Multiple aggregated Counting in Pandas

I have a DF:
data = [["John","144","Smith","200"], ["Mia","220","John","144"],["Caleb","155","Smith","200"],["Smith","200","Jason","500"]]
data_frame = pd.DataFrame(data,columns = ["Name","ID","Manager_name","Manager_ID"])
data_frame
OP:
Name ID Manager_name Manager_ID
0 John 144 Smith 200
1 Mia 220 John 144
2 Caleb 155 Smith 200
3 Smith 200 Jason 500
I am trying to count the number of people reporting under each person in the column Name.
Logic is:
Count the number of people reporting individually and people reporting under in the chain. For example with Smith; John and Caleb reports to Smith so 2 + 1 with Mia reporting to John (who already reports to Smith) so total 3.
Similarly for Jason -> 1 because Smith reports to him and 3 people already report to Smith so total 4.
I understand how to do it pythonically with some recursion, is there a way to efficiently do it in Pandas. Any suggestions?
Expected OP:
Name Number of people reporting
John 1
Mia 0
Caleb 0
Smith 3
Jason 4
Scott Boston's Networkx solution is the preferred solution...
There are two solutions to this problem. The first one is a vectorized pandas type solution and should be fast over larger datasets, the second is pythonic and does not work well on the size of dataset the OP was looking for, the original df size is (223635,4).
PANDAS SOLUTION
This problem seeks to find out how many people each person in an organization manages, including subordinate's subordinates.
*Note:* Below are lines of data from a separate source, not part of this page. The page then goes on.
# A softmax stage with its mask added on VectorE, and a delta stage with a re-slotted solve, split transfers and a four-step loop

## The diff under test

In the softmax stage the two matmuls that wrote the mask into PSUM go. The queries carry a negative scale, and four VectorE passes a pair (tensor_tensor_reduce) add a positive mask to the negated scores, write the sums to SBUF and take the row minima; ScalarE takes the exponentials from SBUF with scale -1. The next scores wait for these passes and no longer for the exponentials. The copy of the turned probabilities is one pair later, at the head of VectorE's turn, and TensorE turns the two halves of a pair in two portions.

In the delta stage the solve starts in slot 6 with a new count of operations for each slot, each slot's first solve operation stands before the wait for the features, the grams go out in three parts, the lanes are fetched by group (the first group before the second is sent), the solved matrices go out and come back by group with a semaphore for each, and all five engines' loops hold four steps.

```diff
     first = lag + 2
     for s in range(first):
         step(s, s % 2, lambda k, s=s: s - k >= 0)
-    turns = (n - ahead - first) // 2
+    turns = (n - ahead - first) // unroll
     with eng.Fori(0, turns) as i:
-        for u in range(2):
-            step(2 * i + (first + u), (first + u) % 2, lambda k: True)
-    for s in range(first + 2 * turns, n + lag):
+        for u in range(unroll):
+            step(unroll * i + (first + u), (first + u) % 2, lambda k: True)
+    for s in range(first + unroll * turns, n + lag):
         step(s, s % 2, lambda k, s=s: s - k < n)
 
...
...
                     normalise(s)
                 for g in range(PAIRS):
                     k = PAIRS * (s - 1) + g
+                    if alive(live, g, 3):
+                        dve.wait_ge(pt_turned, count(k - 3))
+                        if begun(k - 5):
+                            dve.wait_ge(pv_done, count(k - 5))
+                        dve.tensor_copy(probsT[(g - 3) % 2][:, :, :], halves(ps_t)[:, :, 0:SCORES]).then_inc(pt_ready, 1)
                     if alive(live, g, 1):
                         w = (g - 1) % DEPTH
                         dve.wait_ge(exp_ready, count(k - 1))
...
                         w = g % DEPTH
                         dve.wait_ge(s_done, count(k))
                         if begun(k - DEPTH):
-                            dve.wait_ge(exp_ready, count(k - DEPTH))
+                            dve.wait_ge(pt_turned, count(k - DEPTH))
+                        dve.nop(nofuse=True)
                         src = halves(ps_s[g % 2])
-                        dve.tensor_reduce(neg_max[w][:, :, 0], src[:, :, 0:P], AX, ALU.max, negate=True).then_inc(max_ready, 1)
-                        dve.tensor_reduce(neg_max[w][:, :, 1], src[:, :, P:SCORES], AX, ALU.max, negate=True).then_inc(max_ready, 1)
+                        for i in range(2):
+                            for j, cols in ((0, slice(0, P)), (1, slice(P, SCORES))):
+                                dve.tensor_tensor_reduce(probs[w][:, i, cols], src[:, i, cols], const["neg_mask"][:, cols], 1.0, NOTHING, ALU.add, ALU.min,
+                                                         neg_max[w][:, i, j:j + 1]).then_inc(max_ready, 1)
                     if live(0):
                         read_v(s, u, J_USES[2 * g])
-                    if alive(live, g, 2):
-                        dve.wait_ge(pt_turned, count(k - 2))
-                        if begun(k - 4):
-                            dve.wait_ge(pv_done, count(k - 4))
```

This solution will create a dataframe by adding successive columns that are the managers of the previous columns, and then counting the occurance of each employee in that dataframe to determine the total number under them.
First we set up the input.
import pandas as pd
import numpy as np
data = [
["John", "144", "Smith", "200"],
["Mia", "220", "John", "144"],
["Caleb", "155", "Smith", "200"],
["Smith", "200", "Jason", "500"],
]
df = pd.DataFrame(data, columns=["Name", "SID", "Manager_name", "Manager_SID"])
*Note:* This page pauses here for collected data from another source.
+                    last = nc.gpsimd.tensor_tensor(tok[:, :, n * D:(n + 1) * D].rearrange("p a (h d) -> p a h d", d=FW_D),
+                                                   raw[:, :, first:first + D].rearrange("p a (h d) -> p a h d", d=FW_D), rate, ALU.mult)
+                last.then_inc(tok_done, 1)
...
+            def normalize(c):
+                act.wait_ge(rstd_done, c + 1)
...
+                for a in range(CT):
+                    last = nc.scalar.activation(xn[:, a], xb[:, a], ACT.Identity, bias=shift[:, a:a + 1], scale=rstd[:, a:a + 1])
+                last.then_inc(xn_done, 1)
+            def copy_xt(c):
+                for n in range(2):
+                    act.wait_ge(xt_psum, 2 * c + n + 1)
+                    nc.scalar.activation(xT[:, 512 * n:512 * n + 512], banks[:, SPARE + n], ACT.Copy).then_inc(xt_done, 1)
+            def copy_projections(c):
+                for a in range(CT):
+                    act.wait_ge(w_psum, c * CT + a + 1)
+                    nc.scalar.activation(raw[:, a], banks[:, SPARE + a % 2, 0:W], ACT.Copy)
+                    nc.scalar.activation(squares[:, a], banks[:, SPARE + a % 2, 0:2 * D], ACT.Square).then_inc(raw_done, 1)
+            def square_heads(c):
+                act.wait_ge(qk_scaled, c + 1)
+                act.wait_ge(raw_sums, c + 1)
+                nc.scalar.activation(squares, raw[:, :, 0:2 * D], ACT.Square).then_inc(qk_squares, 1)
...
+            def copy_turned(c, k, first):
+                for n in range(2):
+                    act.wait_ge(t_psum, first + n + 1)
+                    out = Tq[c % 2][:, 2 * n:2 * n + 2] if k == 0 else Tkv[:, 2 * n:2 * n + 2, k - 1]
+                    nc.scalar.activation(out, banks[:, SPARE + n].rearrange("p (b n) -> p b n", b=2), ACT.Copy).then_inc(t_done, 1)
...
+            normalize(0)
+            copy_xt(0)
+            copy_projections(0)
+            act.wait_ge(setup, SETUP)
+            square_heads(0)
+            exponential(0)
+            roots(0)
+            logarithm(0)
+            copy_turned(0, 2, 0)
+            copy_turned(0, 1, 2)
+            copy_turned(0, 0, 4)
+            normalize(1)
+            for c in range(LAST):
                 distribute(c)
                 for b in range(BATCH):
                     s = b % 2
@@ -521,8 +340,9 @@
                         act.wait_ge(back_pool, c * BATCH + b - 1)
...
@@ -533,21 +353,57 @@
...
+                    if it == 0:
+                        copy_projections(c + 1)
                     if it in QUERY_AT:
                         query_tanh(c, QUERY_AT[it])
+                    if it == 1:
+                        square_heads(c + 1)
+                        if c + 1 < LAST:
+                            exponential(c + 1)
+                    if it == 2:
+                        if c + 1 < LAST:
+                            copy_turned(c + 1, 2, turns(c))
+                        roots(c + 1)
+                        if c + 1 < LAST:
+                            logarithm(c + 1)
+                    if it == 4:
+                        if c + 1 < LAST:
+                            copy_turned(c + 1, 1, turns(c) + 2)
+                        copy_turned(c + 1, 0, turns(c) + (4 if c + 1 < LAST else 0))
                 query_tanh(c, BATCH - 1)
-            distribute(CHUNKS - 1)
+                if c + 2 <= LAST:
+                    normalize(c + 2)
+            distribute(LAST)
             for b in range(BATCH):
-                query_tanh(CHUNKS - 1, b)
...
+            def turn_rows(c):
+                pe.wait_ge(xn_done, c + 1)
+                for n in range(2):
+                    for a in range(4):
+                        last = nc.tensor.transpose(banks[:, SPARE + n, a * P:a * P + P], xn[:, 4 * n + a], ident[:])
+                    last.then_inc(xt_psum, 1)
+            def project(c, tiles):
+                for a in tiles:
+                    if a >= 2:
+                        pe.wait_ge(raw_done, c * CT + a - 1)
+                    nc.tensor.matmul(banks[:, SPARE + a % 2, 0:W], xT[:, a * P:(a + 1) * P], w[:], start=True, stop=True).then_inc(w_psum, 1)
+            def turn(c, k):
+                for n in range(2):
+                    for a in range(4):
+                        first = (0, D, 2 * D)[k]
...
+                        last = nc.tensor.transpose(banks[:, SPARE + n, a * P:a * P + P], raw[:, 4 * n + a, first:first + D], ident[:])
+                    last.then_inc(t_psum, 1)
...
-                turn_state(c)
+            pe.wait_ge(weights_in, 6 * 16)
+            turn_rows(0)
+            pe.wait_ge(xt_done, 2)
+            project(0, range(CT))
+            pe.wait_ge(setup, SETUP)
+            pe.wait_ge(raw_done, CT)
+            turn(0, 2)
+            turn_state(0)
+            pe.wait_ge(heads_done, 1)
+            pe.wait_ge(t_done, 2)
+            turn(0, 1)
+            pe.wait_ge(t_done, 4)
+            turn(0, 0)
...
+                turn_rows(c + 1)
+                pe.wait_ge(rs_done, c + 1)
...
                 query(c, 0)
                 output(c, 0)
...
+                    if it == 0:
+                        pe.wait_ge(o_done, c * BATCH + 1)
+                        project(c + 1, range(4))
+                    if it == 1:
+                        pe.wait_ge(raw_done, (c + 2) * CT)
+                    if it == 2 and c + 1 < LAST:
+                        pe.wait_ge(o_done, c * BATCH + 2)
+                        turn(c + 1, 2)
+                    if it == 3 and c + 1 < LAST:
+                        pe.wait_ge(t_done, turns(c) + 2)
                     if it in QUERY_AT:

df = df[["SID", "Manager_SID"]]
# shortening the columns for convenience
df.columns = ["1", "2"]
print(df)
1 2
0 144 200
1 220 144
2 155 200
3 200 500
First the employees without subordinates must be counted and put into a seperate dictionary.
df_not_mngr = df.loc[~df['1'].isin(df['2']), '1']
non_mngr_dict = {str(key):0 for key in df_not_mngr.values}
non_mngr_dict
{'220': 0, '155': 0}
Next we will modify the dataframe by adding columns of managers of the previous column. The loop is stopped when there are no employees in the right most column
for i in range(2, 10):
df = df.merge(
df[["1", "2"]], how="left", left_on=str(i), right_on="1", suffixes=("_l", "_r")
).drop("1_r", axis=1)
df.columns = [str(x) for x in range(1, i + 2)]
if df.iloc[:, -1].isnull().all():
break
else:
continue
print(df)
1 2 3 4 5
0 144 200 500 NaN NaN
1 220 144 200 500 NaN
2 155 200 500 NaN NaN
3 200 500 NaN NaN NaN
All columns except the first columns are collapsed and each employee counted and added to a dictionary.
from collections import Counter
result = dict(Counter(df.iloc[:, 1:].values.flatten()))
The non manager dictionary is added to the result.
result.update(non_mngr_dict)
result
{'200': 3, '500': 4, nan: 8, '144': 1, '220': 0, '155': 0}
RECURSIVE PYTHONIC SOLUTION
I think this is probably way more pythonic than you were looking for. First I created a list 'all_sids' to make sure we capture all employees as not all are in each list.
import pandas as pd
import numpy as np
data = [
["John", "144", "Smith", "200"],
["Mia", "220", "John", "144"],
["Caleb", "155", "Smith", "200"],
["Smith", "200", "Jason", "500"],
]
df = pd.DataFrame(data, columns=["Name", "SID", "Manager_name", "Manager_SID"])
all_sids = pd.unique(df[['SID', 'Manager_SID']].values.ravel('K'))
Then create a pivot table.
dfp = df.pivot_table(values='Name', index='SID', columns='Manager_SID', aggfunc='count')
dfp
Manager_SID 144 200 500
SID
144 NaN 1.0 NaN
155 NaN 1.0 NaN
200 NaN NaN 1.0
220 1.0 NaN NaN
Then a function that will go through the pivot table to total up all the reports.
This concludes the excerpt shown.